HubSpot Ideas

Yoshi

Ability to see time a person spent on my landing page, website page, and blog post

Similar to the "time spent viewing email" information, it'd be amazing to see time spent on pages and blog posts.

7 Comentarios
Estado actualizado a: In Planning
AnnaPerko
Equipo de producto de HubSpot
 
cjsf2323
Participante

Would love to see this as well.

Estado actualizado a: Delivered
AnnaPerko
Equipo de producto de HubSpot

Hi All -- the "Average Time on Page" metric is available in the Pages section of Traffic Anaytics (under Analytics Tools in the Reports section of HubSpot).

cjsf2323
Participante

Is it possible to use average time on page in lead scoring? I'm not seeing that ability.

TJ_Price
Colaborador

 Can "Average Time on Page" or pages be attached to the user? So we have a "user spent X seconds on this page", or "User spends an average of X minutes on any one page". 

 

As I see it is on the Pages section of Traffic Analytics, we would really love to see the opportunity to utilize time spent on page as a trigger in a workflow, or a trigger for a Lead Flow.

jebacka
Miembro

About the "time on page" analytic;

I contacted support because I noticed that the same three views of a blog post appeared to have no time on page in HubSpot while having 2+ minutes on page in recordings in Hotjar.  In fact, in Hotjar it appeared all three viewers had read the blog post. 

 

Support responded with the following:

"I just heard back from our dev team, and I can report the following:

  • Technically the way HubSpot calculates time on page is based on the difference between the time a visitor views that page, and the time they view the next page.
  • For scenarios where a visitor does not navigate to another page after the current page, we can't calculate the time on page for that view.
  • I'm not familiar with the inner workings of HotJar however based on one of their docs: https://help.hotjar.com/hc/en-us/articles/115011647627-How-do-Hotjar-Recordings-Work- it sounds like they may have a functionality that actually records/times how long a visitor is on a page.
  • Based on this info it seems very likely that there are cases here where HotJar is recording the time on page through their tracking, however the visitor did not navigate to another page after viewing this post so HubSpot was not able to calculate time on page.
  • Looking at the date range you mentioned above: https://app.hubspot.com/content-detail/2253214/blog-post/4951130890/performance?dateRange=CUSTOM&end... there are 8 views and a 100% exit rate and bounce rate.
  • This means that 100% of the views during that time were an exit (the last page viewed in a session, meaning no pages were viewed afterwards) and a bounce (meaning the only page viewed during the entire session) so this supports the theory that no visitors navigated to another page which needs to happen for Hubspot to calculate time on page. 
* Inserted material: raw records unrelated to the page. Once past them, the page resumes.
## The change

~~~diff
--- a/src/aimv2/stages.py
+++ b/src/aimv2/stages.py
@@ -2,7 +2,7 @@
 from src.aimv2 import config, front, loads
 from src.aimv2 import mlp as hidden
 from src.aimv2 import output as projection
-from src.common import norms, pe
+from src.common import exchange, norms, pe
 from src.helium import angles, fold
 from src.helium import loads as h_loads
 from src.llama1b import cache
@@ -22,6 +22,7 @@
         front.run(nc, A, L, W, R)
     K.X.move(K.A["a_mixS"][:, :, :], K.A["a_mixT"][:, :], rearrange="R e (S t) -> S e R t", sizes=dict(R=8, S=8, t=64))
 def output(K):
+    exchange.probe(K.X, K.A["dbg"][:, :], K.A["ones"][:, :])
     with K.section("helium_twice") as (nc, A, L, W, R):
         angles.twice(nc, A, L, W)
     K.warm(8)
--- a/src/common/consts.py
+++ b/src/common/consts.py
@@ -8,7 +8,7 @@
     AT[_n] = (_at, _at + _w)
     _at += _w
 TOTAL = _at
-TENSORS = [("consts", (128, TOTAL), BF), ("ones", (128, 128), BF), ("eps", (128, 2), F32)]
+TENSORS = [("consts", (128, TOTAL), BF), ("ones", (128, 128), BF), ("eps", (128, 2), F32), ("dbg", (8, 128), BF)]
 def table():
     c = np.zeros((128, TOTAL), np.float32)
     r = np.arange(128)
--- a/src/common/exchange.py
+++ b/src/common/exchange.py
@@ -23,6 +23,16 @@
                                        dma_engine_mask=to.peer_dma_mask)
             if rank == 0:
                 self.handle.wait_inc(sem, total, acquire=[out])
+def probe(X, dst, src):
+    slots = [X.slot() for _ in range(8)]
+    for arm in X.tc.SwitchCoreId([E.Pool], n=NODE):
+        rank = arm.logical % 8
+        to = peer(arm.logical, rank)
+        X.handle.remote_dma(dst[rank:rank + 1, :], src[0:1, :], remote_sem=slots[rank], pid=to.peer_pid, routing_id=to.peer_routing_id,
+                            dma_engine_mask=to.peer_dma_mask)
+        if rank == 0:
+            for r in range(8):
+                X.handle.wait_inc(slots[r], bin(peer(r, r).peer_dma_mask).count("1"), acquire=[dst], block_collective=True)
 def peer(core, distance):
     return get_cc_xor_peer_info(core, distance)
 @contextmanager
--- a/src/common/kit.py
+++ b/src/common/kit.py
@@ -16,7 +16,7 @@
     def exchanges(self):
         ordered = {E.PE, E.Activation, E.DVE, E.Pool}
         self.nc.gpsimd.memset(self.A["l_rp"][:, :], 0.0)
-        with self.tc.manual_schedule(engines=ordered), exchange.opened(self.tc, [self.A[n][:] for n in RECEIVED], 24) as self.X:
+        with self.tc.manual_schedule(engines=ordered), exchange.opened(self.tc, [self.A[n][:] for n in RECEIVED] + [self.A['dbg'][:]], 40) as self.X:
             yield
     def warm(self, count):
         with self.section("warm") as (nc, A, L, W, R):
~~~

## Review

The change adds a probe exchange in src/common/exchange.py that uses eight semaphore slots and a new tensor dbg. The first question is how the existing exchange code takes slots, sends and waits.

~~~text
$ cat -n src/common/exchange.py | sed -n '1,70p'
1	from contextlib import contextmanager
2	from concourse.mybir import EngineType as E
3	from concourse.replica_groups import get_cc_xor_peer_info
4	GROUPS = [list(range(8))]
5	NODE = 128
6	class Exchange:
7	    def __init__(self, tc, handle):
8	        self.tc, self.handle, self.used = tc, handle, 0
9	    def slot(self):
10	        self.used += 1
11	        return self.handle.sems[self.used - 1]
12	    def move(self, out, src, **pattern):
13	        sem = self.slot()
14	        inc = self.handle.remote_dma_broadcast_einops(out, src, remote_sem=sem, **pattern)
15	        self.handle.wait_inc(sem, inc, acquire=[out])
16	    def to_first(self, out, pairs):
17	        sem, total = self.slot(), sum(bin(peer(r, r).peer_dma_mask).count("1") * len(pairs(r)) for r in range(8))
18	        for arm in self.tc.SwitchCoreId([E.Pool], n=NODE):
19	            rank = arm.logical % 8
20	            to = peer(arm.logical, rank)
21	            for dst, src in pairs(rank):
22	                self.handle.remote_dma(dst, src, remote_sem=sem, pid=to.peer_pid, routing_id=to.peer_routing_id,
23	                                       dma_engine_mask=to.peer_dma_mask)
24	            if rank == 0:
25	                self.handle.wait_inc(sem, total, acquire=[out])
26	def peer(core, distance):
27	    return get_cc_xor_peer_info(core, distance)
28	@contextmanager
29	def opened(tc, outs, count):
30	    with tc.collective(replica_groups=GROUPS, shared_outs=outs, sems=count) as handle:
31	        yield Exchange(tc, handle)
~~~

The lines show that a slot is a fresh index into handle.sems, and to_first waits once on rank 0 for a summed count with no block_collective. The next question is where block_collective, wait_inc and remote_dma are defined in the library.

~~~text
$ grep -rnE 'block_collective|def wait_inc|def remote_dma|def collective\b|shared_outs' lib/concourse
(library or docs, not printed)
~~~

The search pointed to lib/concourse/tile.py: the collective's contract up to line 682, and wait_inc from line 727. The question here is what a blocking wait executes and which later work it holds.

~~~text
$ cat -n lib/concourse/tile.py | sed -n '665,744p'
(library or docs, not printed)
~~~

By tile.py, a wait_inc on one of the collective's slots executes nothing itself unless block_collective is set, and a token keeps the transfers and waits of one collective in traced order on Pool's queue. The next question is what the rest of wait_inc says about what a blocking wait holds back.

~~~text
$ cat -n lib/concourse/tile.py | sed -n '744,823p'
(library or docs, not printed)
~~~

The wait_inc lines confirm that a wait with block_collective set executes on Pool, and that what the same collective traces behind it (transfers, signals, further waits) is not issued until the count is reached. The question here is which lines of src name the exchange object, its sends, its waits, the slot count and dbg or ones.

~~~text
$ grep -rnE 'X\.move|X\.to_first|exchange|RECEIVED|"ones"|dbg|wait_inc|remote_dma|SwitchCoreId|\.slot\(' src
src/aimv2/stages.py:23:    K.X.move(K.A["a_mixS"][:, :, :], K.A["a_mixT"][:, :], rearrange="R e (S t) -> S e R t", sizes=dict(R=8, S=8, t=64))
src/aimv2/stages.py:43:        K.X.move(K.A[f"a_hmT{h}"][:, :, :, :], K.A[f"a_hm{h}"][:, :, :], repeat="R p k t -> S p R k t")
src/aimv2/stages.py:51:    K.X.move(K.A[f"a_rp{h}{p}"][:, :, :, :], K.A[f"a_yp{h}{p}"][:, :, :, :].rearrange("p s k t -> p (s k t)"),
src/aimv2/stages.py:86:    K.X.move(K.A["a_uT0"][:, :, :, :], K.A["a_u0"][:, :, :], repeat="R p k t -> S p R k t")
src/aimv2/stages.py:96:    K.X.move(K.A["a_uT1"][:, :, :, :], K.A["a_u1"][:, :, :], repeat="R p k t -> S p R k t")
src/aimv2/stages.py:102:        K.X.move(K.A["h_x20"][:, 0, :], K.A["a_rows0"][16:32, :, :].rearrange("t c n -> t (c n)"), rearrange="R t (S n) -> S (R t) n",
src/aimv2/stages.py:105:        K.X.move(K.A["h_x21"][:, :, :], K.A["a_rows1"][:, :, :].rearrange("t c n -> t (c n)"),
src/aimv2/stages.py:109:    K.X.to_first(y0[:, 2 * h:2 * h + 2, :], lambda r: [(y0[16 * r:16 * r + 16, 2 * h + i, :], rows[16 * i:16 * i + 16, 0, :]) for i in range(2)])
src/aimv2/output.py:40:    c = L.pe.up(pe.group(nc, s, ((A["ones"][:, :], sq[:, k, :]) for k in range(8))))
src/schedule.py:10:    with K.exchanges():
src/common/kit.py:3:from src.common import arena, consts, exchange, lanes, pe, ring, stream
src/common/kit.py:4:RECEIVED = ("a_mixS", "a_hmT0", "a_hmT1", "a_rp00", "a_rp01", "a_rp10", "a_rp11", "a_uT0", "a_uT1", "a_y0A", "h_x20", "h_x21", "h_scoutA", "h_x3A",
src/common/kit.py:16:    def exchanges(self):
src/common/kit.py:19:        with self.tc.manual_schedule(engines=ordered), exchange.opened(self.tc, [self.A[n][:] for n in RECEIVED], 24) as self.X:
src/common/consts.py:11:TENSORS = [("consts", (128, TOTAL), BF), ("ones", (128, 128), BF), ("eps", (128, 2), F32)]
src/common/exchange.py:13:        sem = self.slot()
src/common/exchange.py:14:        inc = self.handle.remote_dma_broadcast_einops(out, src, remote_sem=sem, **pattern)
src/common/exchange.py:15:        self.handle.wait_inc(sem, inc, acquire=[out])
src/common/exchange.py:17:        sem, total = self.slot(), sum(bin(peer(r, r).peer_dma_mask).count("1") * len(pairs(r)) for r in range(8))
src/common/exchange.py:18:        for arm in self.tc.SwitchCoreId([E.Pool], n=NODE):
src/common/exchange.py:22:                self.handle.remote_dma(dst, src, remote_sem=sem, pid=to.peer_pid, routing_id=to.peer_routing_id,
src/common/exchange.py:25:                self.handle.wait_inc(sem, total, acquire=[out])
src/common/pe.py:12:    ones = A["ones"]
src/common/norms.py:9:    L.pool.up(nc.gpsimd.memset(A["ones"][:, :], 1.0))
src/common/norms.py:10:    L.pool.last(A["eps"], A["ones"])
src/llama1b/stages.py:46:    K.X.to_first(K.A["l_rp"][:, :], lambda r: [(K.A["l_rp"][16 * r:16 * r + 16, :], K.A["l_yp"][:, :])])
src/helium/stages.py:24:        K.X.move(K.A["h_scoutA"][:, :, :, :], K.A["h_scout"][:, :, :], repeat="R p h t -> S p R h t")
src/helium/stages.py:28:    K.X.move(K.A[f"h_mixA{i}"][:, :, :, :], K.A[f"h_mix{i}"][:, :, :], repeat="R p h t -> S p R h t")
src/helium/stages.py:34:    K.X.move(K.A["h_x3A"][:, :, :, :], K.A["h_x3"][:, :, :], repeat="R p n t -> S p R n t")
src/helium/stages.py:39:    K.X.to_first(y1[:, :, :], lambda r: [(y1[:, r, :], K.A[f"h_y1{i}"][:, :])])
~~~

I hope this helps you understand why your page view time average was not calculated on your above HubSpot page and how HubSpot and HotJar calculate information differently. Our dev team have taken the above into account and are going to update the KB article above to reflect this information. If you need further clarification do let me know :)"

 

I'm curious as to why HubSpot designed the time on page analytic in this fashion. I understand that bounces aren't as qualified as views that stay on site (navigate to another page). However, our website has much work to be done to it; we're taking baby steps since we have such a limited budget. We're focusing on getting our staff comfortable with writing content since we're an accounting firm and our content is difficult to outsource. As such, I was using the time on page from Hotjar to help me determine which of our blog posts are being read to narrow down which posts are more successful qualitatively speaking as opposed to performing well from a keyword standpoint alone. 

 

Since HubSpot's time on page analytic only measures the time on page if the viewer doesn't bounce it's more or less useless to me at this stage. I admit I can see how in the future if we get our inbound implementation functioning at the level it should be; I can see how focusing on the viewers that don't bounce would be more useful. As it stands though, almost all our views are bounces as we have a lot of work to do. Not knowing how long they stay on the page inhibits us from being able to tell if they read our blog post. Therefore, we can't determine which blog posts no one is reading vs. which blog posts most viewers are reading. I'm wondering if this is something HubSpot might consider changing?

 

We currently use the free version of Hotjar due to our limited budget and because of this it won't be feasible for us to continuously monitor all our blog posts' time on page from Hotjar. 

 

 

jjanek
Colaborador

Is there a way to know how many minutes and seconds are spent on a page in HubSpot? It appears to only show how many seconds on average visitors are on the page, and this means I have to convert everything before reporting to other stakeholders. I use Google Analytics to get better data in this area.